– Я надеюсь, ваше превосходительство, что турецкая кампания быстро окончится.

Старший беспомощно оглянулся: грек Родофиникин[78], раскоряка, заведовавший Азиатским департаментом, заболел лихорадкой. Между тем именно у него была любезная вульгарность тона, которая помогает в сношениях с младшими. Он бы тут улыбнулся, раскоряка, он бы свел разговор на какие-нибудь глупости, пустяки, и притом самого будничного свойства («какая халва в Персии! и хурме!»), и потом сразу же похлопал бы по плечу, конечно морально.

Нессельрод радостно улыбнулся и сказал:

– Да, я тоже надеюсь.

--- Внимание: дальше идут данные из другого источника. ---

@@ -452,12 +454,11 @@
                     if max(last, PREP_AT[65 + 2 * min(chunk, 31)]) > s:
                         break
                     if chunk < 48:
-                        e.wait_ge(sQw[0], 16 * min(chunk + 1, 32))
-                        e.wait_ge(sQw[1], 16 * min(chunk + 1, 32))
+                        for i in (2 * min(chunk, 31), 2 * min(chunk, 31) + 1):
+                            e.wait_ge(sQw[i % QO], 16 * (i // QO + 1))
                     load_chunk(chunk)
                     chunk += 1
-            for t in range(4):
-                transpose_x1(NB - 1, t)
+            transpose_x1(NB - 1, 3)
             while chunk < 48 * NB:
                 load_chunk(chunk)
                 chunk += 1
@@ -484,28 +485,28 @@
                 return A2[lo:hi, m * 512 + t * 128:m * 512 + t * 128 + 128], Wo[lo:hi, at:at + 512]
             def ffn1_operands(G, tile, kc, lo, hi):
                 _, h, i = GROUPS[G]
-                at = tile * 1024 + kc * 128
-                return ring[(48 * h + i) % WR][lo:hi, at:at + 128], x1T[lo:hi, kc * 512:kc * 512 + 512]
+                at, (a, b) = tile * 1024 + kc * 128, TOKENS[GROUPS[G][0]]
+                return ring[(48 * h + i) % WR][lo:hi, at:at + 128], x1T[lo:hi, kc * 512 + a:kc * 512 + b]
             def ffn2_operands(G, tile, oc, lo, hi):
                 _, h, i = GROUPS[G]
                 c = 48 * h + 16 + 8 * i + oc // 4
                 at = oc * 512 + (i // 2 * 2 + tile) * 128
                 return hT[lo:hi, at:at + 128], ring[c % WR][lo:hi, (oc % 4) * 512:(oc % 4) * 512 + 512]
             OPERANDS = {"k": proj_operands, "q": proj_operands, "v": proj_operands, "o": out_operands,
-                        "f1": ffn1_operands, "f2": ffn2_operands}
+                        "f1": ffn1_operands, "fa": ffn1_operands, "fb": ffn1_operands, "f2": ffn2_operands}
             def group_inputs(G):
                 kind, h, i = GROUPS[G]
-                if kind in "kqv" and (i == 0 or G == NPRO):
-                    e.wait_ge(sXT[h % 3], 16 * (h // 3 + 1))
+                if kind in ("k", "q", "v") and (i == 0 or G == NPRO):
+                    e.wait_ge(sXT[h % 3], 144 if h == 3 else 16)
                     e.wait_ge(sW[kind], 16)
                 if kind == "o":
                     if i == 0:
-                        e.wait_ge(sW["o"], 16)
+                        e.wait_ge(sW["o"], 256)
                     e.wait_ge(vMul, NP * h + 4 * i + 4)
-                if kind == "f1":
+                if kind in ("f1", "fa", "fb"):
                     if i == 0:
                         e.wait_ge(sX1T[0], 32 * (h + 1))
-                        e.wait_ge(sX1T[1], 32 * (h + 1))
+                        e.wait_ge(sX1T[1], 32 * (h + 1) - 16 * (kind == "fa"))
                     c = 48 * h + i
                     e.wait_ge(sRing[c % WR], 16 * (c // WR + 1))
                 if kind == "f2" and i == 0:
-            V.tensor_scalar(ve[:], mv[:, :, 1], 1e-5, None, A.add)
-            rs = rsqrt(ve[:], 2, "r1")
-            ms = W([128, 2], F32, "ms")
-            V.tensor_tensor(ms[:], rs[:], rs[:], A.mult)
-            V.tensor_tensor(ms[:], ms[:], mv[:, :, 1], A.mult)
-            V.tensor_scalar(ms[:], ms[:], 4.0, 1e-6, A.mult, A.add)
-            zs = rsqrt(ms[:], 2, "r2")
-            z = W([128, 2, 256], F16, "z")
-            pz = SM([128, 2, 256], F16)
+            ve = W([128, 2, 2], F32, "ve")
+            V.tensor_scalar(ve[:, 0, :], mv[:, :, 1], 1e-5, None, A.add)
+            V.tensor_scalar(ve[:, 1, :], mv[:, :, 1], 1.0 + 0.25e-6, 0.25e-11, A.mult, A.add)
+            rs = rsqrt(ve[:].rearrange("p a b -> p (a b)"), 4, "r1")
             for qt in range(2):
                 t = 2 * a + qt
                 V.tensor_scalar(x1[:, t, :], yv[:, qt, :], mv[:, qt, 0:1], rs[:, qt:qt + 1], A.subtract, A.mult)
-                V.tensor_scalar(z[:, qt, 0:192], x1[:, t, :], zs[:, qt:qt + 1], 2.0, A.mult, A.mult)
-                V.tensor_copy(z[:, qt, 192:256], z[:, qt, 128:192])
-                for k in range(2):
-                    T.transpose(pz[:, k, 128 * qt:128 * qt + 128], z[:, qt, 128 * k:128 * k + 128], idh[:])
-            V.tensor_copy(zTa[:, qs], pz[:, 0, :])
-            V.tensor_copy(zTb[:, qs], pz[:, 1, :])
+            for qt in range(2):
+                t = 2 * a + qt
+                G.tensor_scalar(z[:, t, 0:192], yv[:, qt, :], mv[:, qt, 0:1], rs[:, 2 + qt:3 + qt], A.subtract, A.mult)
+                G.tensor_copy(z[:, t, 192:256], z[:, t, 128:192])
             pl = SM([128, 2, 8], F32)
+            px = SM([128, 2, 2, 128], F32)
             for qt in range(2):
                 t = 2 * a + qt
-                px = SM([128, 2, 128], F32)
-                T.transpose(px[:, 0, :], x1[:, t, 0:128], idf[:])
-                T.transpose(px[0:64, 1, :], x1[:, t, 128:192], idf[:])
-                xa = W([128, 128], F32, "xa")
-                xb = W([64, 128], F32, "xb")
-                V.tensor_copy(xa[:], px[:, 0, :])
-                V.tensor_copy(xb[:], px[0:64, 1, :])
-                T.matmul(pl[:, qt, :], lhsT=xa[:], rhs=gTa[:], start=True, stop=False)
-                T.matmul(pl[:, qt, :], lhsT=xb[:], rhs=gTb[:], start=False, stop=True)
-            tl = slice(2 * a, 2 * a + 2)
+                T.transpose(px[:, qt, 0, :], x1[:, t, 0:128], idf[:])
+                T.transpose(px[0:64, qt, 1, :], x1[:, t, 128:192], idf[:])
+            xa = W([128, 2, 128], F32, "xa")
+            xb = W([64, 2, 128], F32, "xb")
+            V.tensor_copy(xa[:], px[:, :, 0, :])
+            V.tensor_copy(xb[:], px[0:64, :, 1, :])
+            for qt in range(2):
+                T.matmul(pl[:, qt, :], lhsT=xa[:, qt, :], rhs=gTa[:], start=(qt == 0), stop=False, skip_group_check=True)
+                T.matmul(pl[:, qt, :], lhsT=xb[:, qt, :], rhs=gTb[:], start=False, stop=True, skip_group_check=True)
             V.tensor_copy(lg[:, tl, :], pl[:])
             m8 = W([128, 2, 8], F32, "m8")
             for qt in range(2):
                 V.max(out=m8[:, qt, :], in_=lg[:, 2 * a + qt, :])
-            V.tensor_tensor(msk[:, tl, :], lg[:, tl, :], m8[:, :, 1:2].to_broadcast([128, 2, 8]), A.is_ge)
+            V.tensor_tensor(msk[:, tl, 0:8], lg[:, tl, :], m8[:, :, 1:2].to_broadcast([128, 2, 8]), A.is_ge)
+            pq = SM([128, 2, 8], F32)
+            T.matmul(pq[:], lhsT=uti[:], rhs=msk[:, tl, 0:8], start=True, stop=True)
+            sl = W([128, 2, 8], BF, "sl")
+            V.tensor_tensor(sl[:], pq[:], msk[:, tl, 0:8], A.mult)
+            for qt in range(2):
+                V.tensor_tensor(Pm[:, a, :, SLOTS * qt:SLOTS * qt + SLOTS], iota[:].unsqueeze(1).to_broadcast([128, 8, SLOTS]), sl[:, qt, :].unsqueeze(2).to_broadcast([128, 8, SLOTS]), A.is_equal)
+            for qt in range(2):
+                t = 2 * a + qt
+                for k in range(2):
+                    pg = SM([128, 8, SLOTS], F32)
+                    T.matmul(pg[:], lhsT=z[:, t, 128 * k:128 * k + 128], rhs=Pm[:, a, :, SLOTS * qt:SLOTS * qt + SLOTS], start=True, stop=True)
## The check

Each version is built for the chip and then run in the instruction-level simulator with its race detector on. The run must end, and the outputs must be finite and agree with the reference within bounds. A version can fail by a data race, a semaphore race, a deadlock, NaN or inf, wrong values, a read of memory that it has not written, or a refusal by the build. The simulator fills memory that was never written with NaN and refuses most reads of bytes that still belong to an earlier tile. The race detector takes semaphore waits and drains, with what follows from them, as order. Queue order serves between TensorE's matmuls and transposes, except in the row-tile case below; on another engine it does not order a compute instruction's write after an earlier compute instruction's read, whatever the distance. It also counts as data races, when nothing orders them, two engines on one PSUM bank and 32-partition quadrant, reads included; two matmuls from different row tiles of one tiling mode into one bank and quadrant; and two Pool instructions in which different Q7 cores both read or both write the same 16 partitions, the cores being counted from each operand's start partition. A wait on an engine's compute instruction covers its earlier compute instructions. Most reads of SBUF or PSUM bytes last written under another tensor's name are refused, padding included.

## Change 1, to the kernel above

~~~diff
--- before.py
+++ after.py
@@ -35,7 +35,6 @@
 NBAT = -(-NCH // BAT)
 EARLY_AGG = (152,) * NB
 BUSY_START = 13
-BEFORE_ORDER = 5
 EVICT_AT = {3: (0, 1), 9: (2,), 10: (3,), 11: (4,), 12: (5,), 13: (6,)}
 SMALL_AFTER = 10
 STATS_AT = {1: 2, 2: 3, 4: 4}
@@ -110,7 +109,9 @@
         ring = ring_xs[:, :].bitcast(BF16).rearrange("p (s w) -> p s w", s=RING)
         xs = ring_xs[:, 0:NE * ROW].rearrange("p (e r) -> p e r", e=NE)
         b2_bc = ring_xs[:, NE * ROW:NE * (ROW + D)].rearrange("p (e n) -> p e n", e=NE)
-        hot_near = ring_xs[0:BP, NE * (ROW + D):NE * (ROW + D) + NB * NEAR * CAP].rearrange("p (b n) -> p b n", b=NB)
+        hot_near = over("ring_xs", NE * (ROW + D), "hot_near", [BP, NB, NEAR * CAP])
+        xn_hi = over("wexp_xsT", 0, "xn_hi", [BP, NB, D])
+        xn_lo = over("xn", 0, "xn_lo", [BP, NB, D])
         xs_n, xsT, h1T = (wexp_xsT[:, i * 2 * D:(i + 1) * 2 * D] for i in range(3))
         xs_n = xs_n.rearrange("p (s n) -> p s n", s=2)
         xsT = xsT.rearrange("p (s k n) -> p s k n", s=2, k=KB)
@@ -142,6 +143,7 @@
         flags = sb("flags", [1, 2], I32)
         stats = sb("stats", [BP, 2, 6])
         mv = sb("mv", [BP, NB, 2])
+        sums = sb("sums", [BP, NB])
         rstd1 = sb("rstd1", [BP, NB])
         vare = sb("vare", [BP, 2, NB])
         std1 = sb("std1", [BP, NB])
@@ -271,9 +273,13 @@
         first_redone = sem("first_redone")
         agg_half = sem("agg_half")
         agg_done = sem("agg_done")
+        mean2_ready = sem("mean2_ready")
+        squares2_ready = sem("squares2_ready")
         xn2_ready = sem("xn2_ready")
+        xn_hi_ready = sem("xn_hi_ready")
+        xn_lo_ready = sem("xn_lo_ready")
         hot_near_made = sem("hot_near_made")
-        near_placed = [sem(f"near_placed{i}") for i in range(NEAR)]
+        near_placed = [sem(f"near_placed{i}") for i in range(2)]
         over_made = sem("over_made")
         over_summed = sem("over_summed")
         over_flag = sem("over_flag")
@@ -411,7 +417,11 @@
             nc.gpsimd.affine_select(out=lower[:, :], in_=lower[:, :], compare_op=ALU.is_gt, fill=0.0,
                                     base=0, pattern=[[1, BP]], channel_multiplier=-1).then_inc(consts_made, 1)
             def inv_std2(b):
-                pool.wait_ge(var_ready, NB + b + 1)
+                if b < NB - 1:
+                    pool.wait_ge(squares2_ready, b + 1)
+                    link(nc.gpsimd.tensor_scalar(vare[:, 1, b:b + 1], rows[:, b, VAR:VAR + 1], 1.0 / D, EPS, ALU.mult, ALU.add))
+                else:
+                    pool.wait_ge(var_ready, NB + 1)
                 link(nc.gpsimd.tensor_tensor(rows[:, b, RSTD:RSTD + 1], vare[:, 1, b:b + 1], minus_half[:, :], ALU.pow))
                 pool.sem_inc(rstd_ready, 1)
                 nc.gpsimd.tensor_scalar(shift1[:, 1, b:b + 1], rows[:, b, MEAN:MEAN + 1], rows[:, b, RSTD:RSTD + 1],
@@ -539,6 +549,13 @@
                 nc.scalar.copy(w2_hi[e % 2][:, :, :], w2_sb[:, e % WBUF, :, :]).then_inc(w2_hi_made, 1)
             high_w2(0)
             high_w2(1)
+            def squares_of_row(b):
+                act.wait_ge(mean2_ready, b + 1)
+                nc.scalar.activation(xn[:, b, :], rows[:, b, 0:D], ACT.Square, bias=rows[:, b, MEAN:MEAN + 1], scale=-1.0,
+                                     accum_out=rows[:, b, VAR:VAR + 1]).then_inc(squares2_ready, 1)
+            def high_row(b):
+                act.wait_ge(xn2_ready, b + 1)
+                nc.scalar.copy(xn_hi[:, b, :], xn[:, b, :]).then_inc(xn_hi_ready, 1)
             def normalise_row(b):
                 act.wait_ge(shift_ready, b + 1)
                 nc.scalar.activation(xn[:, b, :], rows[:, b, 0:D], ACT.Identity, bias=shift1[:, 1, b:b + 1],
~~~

Вы, вероятно, знаете, что государь с небольшим кружком – о! la bande des joyeux[79]! – Нессельрод с каким-то отчаянным удальством взмахнул ручкой, – собирается сам на театр войны, как только ее объявим.

Война уже в действительности началась, но не была еще объявлена.

Младший ничего не знал о небольшом кружке и высоко поднял брови. Положительно, руководитель ощутил недостаток истинной наивности.

Он ведь не мог так, прямо сказать коллежскому советнику, что как раньше он хотел ускорить позорно затянувшуюся, безвыходную персидскую войну, так всеми силами он теперь должен будет стараться замедлить войну с Турцией.

Война была для него сумбур, неожиданность, brouhaha[80]. Она как-то всегда связывалась для него по воспоминаниям молодости с падением какого-то министерства. А теперь он сам был министр.

И вот он сидит, машет удалой ручкой, а между тем просто-напросто стоит уехать и выйти в отставку, пока не поздно.

Его старый приятель, граф де ла Фероней[81], которого недавно отозвали во Францию, писал ему каждую неделю из Парижа: французы беспокоятся, они недовольны, Европа соразмеряет русские силы со своими, и пусть уж он, Нессельрод, сговаривается с новым послом, а граф де ла Фероней советует: мир, мир во что бы то ни стало, любой, при первой удаче или неудаче.

Князь Ливен[82], посол в Лондоне, писал Нессельроду, что не выходит на улицу: дюк Веллингтон[83] не желает с ним знаться, и только некоторые неудачи русских войск его умилостивят.

А лорд Абердин[84] начал странным образом симпатизировать Меттерниху[85]. Это уже было не brouhaha, а что-то похуже. Меттерних…

Но здесь открывалась старая рана: венский учитель отрекся от петербургского ученика, он ругал его на всех языках Дантоном[86] и идиотом.

Карл Роберт Нессельрод должен был при всем том управлять, управлять, управлять. Днем и ночью, не разгибая спины, радоваться.

И его не хватило.

Управление он сдал своей жене, себе оставил радость. Это была трудная задача. Он знал, что в Петербурге его прозвали «печёной рожей», и один писака сочинил про него ужасный площадный пасквиль: что он péteur[87], а не министр Европы.

Карл Роберт Нессельрод, сын пруссака и еврейки, родился на английском корабле, подплывавшем к Лиссабону.

Равновесие и параллельная дружба качались теперь, как английский корабль, и это он, он, Карл Роберт Нессельрод, кричал, как его мать, в тот момент, когда она рожала его на корабле.

Впрочем, его крик наружно выражался в другом: он улыбался.

Он хотел сбавить немного цены этому странному курьеру, нащупать, что он такое за человек, но вместо того, кажется, просто выразил недовольство миром и тем показал, что мир устроился без него, без Нессельрода. Этот молодой человек тоже, кажется, из этих… из умников. Впрочем, он родственник Паскевича. Нессельрод обернулся к коллежскому советнику, представлявшему собой смесь русской неучтивости и азиатского коварства, и весело улыбнулся:

– Мы еще поговорим, дорогой господин Грибоедов. Теперь пора. Надо спешить. Ждет император.